FX-322 Challenges Recap:
- We don't know how effective it really is. Awaiting data from phase 2a that shows high efficacy in the treated region. This is still the big question. Good early results given the fact that they only used a small dose, but currently nothing that really confirms it's pure gold. Hopefully phase 2a shows close to maximum efficacy in the treated region (close to all missing and damaged hair cells repaired, as in full restoration for those particular frequencies). September will tell us what we want to know. Tinnitus Talk will be at the edge of their seats when they present their results, including tinnitus efficacy. Hopefully it reduces high pitched tinnitus as well.
- The current solution does not get far into the cochlea. 8kHz is still the base of the cochlea. Higher doses will hopefully get to the projected target of 3.5kHz. To get all the way to the apex Frequency Therapeutics needs to develop a better hydrogel, which means new trials to validate the new solution again (FX-322 2.0). Hopefully the higher dose already makes a big difference.
- It requires supporting cells, so if they are completely missing in some areas this may be a blocking factor to regenerate hair cells in that particular area. I'm wondering if it wouldn't be better to first cover this by injecting a supporting cell duplicator to repair the epithelium. Perhaps it's not a big concern and FX-322 may even be capable of overcoming this issue. Would be a good question to ask them though.

 

[FGG]

FX-322 will improve your hearing. Both IHC and OHC will be regenerated at the cochlear base. We already have proof that it works. I suspect there will already be a significant improvement for you. Hopefully that improvement can give you the energy to hold on for the other or improved solutions that are coming afterwards.

FX-322 Challenges Recap:
- We don't know how effective it really is. Awaiting data from phase 2a that shows high efficacy in the treated region. This is still the big question. Good early results given the fact that they only used a small dose, but currently nothing that really confirms it's pure gold. Hopefully phase 2a shows close to maximum efficacy in the treated region (close to all missing and damaged hair cells repaired, as in full restoration for those particular frequencies). September will tell us what we want to know. Tinnitus Talk will be at the edge of their seats when they present their results, including tinnitus efficacy. Hopefully it reduces high pitched tinnitus as well.
- The current solution does not get far into the cochlea. 8kHz is still the base of the cochlea. Higher doses will hopefully get to the projected target of 3.5kHz. To get all the way to the apex Frequency Therapeutics needs to develop a better hydrogel, which means new trials to validate the new solution again (FX-322 2.0). Hopefully the higher dose already makes a big difference.
- It requires supporting cells, so if they are completely missing in some areas this may be a blocking factor to regenerate hair cells in that particular area. I'm wondering if it wouldn't be better to first cover this by injecting a supporting cell duplicator to repair the epithelium. Perhaps it's not a big concern and FX-322 may even be capable of overcoming this issue. Would be a good question to ask them though.
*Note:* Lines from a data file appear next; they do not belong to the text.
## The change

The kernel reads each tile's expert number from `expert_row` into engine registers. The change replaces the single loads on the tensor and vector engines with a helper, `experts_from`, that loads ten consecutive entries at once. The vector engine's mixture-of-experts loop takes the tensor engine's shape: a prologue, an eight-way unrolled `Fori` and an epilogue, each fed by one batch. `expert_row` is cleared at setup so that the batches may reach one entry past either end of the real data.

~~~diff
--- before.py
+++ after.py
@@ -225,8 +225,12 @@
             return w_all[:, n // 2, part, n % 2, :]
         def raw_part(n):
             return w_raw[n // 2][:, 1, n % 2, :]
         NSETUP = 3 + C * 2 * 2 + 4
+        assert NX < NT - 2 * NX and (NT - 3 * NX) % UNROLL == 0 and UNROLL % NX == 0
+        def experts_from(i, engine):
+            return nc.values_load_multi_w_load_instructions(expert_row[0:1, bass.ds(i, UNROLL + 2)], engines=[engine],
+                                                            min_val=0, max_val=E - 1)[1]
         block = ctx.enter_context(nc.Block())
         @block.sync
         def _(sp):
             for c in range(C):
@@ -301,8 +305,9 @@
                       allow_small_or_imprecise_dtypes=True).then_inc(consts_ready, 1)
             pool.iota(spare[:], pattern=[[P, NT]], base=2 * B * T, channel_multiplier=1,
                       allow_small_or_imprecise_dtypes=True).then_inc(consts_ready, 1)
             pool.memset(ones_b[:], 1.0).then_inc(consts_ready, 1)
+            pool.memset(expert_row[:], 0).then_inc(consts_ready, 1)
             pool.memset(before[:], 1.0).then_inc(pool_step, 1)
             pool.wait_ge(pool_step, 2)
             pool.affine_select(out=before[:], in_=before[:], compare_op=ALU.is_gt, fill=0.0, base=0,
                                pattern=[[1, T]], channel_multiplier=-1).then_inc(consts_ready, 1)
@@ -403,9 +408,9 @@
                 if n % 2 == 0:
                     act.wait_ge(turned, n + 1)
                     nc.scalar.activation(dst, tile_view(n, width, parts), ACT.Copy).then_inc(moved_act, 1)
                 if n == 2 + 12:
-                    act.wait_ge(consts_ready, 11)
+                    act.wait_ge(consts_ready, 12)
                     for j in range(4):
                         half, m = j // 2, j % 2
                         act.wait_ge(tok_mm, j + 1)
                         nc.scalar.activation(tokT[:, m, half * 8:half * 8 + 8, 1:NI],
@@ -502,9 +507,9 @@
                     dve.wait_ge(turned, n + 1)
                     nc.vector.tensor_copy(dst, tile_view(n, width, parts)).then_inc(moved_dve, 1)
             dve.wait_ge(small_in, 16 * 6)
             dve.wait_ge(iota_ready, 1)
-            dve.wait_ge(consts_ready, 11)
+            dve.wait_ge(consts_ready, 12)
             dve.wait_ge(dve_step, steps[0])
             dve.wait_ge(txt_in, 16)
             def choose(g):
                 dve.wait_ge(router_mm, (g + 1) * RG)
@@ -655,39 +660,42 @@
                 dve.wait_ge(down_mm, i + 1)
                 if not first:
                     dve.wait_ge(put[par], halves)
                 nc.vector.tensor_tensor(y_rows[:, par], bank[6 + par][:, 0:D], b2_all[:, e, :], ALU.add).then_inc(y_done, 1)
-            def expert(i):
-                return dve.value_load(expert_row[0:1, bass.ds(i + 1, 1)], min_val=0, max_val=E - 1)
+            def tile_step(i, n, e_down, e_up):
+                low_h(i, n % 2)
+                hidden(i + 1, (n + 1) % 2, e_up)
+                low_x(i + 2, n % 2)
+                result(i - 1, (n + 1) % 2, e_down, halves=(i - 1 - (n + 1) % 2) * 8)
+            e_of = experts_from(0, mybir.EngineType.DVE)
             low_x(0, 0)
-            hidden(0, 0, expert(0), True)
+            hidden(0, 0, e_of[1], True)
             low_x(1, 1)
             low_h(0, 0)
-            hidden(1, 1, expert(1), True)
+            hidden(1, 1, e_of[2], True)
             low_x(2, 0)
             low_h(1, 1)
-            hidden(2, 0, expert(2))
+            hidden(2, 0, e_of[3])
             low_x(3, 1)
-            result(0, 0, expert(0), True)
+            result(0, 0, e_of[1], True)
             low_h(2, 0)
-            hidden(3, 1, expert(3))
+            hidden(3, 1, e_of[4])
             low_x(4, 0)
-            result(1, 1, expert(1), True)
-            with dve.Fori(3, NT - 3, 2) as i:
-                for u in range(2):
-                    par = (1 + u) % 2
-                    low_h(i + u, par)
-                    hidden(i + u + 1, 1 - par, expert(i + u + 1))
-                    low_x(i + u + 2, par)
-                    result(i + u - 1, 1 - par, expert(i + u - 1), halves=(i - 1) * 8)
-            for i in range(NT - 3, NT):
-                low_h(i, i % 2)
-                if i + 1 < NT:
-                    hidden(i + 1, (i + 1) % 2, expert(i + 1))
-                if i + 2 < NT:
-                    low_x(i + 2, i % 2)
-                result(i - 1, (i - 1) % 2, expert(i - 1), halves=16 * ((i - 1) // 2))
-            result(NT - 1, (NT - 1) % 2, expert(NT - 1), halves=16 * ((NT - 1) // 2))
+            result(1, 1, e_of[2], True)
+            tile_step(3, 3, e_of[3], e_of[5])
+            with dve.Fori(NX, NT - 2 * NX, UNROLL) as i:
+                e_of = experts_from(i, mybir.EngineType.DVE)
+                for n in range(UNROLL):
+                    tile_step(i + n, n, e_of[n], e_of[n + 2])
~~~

Just want to add that <3500Hz is still well within the speech range. No way they would just stop with the first formulation.

 

[mrbrightside614]

I can't find anything regarding support cell loss in response to acoustic trauma (save for Avian test subjects) but since they lack sensory input I would think they're more likely depleted in ototoxic cases. I'll look into this more later today.

 

[brokensoul]

Just want to add that <3500Hz is still well within the speech range. No way they would just stop with the first formulation.

I expect them to be competitive enough to want the jackpot and the hiring information you posted proves that they are looking for a better "carrier/transporter" for their small molecules that can actually reach all the way down to the apex. It's a matter of time.